Dataset records:
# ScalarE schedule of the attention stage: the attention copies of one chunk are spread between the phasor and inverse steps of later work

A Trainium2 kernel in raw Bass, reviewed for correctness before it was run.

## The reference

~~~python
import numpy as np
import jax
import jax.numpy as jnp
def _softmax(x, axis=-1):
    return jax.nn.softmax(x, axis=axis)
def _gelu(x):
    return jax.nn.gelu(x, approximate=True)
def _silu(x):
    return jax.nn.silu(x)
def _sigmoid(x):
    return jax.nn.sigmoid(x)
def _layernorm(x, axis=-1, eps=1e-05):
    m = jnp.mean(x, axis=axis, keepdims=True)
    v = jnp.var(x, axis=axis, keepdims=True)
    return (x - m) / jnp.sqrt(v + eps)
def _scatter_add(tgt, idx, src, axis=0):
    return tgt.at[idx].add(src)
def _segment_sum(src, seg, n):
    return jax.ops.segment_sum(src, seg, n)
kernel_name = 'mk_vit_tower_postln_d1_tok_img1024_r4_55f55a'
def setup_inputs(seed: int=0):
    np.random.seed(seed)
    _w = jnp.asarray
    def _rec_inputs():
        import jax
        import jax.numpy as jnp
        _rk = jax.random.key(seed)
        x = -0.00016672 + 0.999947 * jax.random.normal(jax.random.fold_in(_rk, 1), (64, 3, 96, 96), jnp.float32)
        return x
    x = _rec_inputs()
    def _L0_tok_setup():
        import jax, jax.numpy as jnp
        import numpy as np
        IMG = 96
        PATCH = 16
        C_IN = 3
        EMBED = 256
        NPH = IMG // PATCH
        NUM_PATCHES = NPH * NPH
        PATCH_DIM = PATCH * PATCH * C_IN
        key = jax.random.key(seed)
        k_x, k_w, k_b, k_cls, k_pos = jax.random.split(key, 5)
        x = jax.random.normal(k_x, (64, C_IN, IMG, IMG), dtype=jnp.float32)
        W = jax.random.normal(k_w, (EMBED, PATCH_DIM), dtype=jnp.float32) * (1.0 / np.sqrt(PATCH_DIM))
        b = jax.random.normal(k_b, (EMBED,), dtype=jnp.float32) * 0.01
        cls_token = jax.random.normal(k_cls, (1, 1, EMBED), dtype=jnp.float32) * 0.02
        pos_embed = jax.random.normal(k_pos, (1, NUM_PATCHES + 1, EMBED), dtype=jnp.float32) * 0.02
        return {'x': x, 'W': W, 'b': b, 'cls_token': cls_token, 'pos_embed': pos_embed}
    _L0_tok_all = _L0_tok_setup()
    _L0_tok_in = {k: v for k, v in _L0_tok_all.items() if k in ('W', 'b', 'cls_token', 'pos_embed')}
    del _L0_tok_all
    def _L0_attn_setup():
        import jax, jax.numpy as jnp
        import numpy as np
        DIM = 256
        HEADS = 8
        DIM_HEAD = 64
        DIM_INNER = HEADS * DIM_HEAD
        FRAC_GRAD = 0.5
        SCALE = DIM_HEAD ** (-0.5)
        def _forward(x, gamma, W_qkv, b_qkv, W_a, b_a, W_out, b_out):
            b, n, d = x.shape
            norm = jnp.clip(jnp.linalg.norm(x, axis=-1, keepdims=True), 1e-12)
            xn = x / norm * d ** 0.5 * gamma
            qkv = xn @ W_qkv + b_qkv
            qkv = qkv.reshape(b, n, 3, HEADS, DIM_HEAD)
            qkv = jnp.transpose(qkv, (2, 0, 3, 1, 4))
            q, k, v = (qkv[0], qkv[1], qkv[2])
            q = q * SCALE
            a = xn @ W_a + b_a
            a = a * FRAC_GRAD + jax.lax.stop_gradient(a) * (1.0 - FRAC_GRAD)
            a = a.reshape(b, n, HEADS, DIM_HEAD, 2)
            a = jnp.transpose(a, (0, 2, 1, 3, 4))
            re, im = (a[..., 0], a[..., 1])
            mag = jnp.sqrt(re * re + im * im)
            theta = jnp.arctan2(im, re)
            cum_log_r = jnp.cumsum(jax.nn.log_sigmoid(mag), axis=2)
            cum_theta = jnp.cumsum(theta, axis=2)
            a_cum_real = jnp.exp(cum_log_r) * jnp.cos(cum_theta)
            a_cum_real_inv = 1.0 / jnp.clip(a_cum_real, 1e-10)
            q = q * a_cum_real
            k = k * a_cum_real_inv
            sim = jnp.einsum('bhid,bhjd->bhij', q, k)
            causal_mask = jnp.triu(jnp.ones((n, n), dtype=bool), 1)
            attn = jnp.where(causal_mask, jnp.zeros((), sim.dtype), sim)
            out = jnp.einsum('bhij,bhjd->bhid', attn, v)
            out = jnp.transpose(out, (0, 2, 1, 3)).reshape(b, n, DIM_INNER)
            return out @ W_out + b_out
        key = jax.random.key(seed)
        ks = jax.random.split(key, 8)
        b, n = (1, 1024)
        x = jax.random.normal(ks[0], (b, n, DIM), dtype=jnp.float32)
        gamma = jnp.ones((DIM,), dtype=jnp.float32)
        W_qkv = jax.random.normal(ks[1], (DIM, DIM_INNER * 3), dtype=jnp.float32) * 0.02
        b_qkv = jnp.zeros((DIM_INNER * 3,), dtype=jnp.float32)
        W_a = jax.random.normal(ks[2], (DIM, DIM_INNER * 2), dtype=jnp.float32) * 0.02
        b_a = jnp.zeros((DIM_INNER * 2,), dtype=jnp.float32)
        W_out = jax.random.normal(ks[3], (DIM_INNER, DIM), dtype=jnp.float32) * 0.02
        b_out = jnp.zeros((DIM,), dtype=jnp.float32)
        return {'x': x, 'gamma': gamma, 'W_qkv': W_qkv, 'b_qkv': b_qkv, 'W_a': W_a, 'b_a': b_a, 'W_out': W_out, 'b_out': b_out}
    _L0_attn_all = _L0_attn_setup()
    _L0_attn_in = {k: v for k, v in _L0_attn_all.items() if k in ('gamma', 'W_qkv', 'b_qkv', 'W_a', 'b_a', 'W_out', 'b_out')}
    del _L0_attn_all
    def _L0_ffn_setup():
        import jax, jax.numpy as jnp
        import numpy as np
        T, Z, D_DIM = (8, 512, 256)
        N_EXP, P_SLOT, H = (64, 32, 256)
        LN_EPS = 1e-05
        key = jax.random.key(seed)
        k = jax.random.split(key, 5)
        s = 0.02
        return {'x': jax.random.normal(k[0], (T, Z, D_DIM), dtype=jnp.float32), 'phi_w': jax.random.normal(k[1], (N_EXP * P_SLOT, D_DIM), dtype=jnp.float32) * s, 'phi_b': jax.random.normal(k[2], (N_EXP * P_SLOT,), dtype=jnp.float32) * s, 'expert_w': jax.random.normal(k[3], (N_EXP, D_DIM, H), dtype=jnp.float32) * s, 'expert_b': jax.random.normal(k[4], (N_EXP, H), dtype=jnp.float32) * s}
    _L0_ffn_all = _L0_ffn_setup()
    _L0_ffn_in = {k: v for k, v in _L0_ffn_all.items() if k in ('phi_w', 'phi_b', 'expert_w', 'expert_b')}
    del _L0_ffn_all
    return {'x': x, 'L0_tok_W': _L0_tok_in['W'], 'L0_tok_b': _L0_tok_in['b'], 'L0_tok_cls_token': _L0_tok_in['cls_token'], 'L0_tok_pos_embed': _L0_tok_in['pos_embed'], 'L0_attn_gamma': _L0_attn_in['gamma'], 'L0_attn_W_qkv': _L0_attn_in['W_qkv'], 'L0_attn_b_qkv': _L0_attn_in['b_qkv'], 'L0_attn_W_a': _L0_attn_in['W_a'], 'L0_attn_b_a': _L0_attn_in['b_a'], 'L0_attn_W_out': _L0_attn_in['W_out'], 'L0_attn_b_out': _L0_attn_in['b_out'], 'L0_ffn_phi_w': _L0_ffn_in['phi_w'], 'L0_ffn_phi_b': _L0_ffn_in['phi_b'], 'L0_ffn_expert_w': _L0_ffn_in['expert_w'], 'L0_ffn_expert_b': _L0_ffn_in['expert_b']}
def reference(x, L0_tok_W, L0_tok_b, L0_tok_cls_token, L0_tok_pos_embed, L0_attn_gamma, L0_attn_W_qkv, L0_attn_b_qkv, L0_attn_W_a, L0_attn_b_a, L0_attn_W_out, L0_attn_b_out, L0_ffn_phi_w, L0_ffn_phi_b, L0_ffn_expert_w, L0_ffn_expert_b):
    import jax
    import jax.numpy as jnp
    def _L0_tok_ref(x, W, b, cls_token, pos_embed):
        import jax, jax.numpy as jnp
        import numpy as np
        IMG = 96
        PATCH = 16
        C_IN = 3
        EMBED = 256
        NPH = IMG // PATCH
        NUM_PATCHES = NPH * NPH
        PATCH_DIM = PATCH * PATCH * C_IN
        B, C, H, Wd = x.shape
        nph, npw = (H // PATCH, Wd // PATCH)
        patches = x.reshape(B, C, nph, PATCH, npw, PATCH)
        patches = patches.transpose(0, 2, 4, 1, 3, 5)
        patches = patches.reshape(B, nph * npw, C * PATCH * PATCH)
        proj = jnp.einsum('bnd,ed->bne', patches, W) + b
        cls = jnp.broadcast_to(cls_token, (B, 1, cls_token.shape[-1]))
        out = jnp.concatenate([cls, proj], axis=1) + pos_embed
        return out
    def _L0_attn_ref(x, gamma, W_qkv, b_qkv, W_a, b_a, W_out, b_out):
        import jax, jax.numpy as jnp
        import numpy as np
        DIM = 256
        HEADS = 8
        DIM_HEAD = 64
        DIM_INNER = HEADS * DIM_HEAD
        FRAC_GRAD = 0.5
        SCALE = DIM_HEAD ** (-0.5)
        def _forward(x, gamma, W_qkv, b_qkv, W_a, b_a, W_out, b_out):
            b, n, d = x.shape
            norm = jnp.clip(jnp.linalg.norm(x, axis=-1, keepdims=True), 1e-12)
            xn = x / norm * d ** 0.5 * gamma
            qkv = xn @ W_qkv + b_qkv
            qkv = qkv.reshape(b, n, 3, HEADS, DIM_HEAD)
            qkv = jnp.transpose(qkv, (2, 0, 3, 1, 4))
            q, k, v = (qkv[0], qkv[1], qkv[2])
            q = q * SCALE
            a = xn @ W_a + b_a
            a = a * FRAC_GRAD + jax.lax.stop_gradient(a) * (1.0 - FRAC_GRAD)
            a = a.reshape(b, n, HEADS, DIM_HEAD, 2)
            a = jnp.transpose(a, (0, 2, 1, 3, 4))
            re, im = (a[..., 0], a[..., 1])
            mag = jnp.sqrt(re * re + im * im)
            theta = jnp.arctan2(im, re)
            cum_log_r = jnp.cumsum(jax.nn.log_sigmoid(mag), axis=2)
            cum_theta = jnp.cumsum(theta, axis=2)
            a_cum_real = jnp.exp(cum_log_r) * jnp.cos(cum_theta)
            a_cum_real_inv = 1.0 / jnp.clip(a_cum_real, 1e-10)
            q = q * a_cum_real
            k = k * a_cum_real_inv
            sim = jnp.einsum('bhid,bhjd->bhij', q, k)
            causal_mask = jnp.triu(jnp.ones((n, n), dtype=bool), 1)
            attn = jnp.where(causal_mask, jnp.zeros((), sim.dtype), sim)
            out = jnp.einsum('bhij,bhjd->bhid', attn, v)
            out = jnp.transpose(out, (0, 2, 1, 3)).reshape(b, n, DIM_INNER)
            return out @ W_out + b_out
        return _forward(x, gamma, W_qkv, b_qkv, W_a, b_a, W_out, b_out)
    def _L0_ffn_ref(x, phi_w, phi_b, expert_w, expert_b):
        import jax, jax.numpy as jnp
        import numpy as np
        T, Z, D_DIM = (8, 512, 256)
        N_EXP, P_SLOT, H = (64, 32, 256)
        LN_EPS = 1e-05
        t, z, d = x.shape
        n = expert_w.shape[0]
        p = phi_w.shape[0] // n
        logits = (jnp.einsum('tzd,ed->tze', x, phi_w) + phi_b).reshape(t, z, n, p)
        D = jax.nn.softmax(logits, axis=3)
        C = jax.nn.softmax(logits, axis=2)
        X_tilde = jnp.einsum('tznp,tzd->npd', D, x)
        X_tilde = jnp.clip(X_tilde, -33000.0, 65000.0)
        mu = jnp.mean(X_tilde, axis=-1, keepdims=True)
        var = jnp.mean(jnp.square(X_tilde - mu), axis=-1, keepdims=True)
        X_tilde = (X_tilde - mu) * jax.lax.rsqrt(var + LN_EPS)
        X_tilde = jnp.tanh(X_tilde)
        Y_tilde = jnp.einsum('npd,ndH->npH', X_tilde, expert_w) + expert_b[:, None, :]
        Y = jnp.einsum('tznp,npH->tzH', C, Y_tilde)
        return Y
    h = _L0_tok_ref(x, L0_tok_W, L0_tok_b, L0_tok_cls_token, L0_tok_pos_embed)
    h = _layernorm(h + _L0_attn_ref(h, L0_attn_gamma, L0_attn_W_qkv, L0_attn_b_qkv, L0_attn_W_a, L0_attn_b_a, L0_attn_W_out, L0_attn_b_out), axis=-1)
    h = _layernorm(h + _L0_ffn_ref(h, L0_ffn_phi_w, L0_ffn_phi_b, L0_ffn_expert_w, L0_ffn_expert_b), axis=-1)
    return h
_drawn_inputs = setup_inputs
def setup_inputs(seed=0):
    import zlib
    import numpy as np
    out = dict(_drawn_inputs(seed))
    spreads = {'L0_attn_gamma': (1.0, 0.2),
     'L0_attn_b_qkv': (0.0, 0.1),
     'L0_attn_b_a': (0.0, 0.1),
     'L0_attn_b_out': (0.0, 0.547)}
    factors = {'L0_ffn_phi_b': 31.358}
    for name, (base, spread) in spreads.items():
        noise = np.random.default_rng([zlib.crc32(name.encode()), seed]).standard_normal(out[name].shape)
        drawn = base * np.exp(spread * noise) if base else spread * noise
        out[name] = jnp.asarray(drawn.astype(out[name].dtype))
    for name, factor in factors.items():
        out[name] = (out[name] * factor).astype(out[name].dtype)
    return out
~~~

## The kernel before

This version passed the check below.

Problem description: Set down the lines of the listing above verbatim, first line through the line containing "return jax.ops.segment_sum(src, seg, n)", inclusive; add no other lines.

Result for this exercise:
# ScalarE schedule of the attention stage: the attention copies of one chunk are spread between the phasor and inverse steps of later work

A Trainium2 kernel in raw Bass, reviewed for correctness before it was run.

## The reference

~~~python
import numpy as np
import jax
import jax.numpy as jnp
def _softmax(x, axis=-1):
    return jax.nn.softmax(x, axis=axis)
def _gelu(x):
    return jax.nn.gelu(x, approximate=True)
def _silu(x):
    return jax.nn.silu(x)
def _sigmoid(x):
    return jax.nn.sigmoid(x)
def _layernorm(x, axis=-1, eps=1e-05):
    m = jnp.mean(x, axis=axis, keepdims=True)
    v = jnp.var(x, axis=axis, keepdims=True)
    return (x - m) / jnp.sqrt(v + eps)
def _scatter_add(tgt, idx, src, axis=0):
    return tgt.at[idx].add(src)
def _segment_sum(src, seg, n):
    return jax.ops.segment_sum(src, seg, n)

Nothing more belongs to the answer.